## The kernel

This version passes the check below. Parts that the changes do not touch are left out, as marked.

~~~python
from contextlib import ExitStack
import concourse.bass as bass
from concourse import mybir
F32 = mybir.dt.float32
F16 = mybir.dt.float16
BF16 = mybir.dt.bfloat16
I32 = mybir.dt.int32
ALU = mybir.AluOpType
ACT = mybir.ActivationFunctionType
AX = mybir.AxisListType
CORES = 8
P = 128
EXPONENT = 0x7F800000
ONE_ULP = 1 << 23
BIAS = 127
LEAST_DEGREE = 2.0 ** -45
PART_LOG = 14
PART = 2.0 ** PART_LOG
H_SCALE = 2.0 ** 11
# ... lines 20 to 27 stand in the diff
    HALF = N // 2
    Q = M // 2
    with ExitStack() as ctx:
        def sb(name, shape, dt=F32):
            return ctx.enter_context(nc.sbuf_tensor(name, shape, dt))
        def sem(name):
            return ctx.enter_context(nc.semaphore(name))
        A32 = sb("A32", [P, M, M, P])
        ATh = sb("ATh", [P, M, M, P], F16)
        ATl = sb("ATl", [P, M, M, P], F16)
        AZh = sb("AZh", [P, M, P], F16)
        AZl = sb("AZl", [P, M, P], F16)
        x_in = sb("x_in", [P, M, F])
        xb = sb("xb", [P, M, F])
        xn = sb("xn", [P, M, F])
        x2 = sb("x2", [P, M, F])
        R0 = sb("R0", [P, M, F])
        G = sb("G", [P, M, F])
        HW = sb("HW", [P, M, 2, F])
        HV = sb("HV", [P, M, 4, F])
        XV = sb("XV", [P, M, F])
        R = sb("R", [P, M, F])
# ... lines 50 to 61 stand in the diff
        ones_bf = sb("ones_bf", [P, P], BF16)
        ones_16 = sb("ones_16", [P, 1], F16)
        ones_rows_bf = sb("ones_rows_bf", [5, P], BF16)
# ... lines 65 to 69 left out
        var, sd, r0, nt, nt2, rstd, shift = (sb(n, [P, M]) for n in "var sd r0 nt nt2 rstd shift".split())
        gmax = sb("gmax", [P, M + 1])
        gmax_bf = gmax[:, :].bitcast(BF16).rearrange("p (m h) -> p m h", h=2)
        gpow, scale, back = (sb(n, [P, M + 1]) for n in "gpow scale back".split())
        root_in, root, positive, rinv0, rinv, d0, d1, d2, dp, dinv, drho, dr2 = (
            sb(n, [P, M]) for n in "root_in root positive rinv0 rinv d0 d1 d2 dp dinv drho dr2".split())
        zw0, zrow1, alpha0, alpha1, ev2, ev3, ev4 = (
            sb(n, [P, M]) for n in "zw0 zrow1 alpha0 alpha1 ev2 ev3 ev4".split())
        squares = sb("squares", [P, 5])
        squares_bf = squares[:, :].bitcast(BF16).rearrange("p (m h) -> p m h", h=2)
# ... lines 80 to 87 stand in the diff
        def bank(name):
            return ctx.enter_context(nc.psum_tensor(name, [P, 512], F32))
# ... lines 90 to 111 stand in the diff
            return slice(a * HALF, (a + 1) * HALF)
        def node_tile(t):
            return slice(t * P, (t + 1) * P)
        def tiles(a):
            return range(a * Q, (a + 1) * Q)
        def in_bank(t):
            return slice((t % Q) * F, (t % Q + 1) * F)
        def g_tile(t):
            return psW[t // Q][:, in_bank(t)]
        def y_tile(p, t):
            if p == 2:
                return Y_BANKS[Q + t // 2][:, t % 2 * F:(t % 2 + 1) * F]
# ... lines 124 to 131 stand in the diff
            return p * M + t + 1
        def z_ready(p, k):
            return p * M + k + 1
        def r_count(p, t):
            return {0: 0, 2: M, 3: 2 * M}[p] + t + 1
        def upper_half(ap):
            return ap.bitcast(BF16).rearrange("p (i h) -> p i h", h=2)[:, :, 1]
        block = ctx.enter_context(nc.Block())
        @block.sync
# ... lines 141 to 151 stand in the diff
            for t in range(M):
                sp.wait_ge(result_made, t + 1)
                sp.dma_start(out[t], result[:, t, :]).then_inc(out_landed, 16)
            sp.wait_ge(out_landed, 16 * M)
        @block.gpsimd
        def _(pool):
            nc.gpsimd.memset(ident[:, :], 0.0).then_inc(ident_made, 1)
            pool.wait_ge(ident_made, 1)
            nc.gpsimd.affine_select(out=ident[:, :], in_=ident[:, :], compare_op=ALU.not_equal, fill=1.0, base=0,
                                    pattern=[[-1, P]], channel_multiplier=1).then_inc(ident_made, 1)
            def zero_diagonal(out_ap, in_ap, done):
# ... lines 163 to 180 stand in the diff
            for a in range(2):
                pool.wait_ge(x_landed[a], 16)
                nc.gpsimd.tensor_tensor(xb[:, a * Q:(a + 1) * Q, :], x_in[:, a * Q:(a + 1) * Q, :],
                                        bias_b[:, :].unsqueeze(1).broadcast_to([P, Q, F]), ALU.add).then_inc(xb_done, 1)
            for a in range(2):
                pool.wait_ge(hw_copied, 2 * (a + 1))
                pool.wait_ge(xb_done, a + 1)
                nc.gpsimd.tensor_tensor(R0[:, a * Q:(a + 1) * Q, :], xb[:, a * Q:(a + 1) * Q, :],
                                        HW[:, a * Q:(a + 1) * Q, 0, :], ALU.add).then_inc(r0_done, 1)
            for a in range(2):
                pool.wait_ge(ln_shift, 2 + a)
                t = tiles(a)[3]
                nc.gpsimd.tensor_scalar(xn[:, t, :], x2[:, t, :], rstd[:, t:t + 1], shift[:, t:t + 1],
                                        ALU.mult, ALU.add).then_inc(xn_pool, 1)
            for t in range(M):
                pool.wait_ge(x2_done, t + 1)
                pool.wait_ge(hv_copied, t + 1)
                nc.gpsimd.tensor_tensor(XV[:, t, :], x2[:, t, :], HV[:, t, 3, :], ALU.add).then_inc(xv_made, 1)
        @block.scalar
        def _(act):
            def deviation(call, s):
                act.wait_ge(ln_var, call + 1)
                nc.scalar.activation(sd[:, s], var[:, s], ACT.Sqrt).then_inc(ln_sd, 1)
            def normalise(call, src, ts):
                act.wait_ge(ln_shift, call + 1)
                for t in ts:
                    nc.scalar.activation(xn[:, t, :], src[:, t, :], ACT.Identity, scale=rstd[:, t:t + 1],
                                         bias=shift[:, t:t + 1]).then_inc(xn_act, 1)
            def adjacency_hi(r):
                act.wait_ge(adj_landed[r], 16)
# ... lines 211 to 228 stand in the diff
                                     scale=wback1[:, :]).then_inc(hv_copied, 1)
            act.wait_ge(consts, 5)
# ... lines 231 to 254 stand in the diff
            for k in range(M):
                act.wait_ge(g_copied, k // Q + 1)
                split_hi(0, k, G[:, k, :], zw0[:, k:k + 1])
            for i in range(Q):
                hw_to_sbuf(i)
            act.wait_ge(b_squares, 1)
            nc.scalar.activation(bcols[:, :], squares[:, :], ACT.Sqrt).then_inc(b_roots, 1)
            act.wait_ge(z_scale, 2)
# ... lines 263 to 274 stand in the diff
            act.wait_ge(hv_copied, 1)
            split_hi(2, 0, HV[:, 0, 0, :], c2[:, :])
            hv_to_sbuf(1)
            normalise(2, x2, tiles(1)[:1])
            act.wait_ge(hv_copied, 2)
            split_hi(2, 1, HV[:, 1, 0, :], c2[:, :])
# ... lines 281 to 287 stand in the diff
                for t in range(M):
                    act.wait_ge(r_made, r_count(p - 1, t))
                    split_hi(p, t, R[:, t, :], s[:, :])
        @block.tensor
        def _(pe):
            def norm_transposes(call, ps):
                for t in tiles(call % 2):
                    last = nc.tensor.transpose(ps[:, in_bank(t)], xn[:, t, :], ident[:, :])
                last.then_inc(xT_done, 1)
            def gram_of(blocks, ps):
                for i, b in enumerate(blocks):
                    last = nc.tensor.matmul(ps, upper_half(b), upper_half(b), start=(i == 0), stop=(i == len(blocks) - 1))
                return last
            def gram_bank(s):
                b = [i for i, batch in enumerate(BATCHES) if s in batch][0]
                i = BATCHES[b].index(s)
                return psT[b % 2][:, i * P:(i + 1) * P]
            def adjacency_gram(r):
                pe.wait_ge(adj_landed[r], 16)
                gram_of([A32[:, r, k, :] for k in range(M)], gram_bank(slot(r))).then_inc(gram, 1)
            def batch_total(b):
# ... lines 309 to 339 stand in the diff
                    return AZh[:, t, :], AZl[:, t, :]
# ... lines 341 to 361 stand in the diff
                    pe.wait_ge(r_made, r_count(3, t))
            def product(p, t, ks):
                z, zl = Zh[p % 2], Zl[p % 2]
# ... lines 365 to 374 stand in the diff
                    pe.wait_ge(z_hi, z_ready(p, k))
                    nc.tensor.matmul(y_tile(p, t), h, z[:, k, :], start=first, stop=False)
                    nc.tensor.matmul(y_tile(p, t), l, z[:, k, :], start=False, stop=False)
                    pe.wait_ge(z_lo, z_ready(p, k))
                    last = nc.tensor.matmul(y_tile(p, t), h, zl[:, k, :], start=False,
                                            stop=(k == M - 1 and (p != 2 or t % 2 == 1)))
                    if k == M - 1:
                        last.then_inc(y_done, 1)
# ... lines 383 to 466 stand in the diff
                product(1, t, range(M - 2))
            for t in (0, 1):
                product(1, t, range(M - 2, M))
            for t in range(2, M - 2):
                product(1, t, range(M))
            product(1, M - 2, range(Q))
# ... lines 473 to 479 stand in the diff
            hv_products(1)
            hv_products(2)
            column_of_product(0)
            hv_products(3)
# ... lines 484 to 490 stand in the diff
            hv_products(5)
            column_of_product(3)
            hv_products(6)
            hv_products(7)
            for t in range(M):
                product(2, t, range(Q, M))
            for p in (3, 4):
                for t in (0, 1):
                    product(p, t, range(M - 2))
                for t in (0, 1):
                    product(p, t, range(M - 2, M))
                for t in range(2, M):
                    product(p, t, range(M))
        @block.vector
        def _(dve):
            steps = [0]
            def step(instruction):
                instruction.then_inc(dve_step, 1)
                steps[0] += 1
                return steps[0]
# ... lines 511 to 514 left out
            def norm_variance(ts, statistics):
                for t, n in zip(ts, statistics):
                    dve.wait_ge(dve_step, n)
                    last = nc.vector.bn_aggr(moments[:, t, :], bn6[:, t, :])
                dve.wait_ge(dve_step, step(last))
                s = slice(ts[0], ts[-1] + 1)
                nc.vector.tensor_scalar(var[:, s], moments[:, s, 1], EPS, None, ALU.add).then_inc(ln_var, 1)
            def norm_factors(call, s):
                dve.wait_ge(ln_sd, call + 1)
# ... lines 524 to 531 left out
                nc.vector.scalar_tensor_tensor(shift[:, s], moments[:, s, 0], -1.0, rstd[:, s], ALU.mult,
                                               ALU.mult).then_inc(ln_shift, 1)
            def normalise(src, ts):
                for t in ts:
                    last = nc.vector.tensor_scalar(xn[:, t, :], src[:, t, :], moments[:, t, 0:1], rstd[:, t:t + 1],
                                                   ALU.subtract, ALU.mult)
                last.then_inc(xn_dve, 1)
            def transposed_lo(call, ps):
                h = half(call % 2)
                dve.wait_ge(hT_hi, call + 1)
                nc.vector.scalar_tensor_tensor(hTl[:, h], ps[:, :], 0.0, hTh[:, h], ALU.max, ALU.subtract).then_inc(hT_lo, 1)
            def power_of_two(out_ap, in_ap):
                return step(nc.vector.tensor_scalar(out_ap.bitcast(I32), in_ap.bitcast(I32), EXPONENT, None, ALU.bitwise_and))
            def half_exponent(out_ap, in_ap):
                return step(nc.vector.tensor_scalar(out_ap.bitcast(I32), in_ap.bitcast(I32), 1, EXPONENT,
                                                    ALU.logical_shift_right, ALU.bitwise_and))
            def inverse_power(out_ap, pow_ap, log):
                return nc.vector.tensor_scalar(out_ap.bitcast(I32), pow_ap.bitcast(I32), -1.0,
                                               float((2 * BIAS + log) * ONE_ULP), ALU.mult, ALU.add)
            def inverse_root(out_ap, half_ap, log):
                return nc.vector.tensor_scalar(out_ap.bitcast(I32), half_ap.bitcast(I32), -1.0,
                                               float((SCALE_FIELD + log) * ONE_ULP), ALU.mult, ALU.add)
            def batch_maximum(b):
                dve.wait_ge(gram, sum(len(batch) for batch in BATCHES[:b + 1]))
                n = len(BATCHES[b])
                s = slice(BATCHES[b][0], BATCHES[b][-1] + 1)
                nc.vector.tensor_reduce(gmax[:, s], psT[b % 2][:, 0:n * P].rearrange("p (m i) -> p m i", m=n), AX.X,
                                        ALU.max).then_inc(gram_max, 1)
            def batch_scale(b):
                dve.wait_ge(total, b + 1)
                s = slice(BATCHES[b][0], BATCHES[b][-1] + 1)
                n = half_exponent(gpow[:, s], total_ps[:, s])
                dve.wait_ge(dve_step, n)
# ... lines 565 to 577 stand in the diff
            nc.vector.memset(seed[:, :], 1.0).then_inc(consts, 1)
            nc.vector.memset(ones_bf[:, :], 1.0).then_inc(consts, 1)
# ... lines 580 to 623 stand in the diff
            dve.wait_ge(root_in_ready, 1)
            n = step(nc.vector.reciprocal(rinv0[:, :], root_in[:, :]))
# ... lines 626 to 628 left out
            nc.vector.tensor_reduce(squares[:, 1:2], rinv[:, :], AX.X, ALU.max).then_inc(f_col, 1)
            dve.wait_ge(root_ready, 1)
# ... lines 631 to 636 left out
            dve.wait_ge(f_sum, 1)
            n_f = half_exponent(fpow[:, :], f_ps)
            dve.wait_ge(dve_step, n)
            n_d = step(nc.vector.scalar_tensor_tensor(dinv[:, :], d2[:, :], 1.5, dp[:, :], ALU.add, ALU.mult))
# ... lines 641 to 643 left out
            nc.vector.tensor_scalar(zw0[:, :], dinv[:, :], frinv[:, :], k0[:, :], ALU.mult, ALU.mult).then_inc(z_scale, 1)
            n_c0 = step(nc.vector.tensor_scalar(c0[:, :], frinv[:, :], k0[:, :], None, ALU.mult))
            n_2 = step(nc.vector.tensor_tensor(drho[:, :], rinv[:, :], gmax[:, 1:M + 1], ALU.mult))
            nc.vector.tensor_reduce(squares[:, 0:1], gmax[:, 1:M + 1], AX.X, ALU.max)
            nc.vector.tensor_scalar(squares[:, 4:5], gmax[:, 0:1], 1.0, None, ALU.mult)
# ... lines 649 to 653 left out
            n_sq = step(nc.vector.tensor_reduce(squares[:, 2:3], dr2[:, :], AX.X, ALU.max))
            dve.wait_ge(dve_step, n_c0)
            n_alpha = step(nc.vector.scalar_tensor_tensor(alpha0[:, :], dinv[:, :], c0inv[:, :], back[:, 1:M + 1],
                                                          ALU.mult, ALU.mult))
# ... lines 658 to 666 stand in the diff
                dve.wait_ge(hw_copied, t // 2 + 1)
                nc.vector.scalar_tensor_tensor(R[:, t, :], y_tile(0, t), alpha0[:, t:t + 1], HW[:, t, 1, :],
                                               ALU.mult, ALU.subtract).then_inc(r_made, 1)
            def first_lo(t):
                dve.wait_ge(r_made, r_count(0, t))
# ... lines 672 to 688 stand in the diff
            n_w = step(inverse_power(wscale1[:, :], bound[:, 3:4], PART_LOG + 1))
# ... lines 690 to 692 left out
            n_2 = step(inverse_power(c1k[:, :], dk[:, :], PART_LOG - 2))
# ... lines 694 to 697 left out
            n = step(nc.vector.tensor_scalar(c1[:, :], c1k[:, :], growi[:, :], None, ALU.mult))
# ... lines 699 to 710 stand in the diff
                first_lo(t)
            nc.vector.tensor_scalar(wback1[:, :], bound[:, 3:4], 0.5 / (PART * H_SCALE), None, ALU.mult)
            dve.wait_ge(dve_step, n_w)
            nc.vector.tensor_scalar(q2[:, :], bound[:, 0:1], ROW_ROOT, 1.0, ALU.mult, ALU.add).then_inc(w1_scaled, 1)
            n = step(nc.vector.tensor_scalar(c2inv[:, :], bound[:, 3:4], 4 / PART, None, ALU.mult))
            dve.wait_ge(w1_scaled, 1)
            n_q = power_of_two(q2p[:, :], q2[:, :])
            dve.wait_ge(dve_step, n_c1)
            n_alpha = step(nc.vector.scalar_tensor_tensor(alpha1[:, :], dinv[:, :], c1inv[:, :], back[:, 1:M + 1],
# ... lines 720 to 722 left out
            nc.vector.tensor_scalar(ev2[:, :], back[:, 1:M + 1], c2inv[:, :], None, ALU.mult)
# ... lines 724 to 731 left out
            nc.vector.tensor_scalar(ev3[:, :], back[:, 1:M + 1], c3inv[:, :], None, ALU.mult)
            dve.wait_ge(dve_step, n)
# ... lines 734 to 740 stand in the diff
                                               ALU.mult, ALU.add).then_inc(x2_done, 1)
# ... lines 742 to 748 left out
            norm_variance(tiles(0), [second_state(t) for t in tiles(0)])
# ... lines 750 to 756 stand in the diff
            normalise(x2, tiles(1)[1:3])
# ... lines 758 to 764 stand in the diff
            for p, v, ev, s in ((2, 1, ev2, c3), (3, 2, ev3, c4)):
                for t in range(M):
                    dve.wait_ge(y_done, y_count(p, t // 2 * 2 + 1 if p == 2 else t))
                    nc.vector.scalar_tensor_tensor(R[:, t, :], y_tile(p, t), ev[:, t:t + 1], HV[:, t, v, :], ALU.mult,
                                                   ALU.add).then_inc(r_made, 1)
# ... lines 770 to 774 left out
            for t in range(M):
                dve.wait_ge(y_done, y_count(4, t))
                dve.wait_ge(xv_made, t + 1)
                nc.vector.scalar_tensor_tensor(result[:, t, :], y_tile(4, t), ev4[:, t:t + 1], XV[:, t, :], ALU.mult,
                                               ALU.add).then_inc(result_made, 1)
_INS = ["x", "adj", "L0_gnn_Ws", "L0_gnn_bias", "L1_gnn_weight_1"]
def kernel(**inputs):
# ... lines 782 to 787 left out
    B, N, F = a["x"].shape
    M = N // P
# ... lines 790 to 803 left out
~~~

- Work request -
Out of the preceding entries, pull every line containing the string "gmax".

- Expected answer -
        gmax = sb("gmax", [P, M + 1])
        gmax_bf = gmax[:, :].bitcast(BF16).rearrange("p (m h) -> p m h", h=2)
                nc.vector.tensor_reduce(gmax[:, s], psT[b % 2][:, 0:n * P].rearrange("p (m i) -> p m i", m=n), AX.X,
            n_2 = step(nc.vector.tensor_tensor(drho[:, :], rinv[:, :], gmax[:, 1:M + 1], ALU.mult))
            nc.vector.tensor_reduce(squares[:, 0:1], gmax[:, 1:M + 1], AX.X, ALU.max)
            nc.vector.tensor_scalar(squares[:, 4:5], gmax[:, 0:1], 1.0, None, ALU.mult)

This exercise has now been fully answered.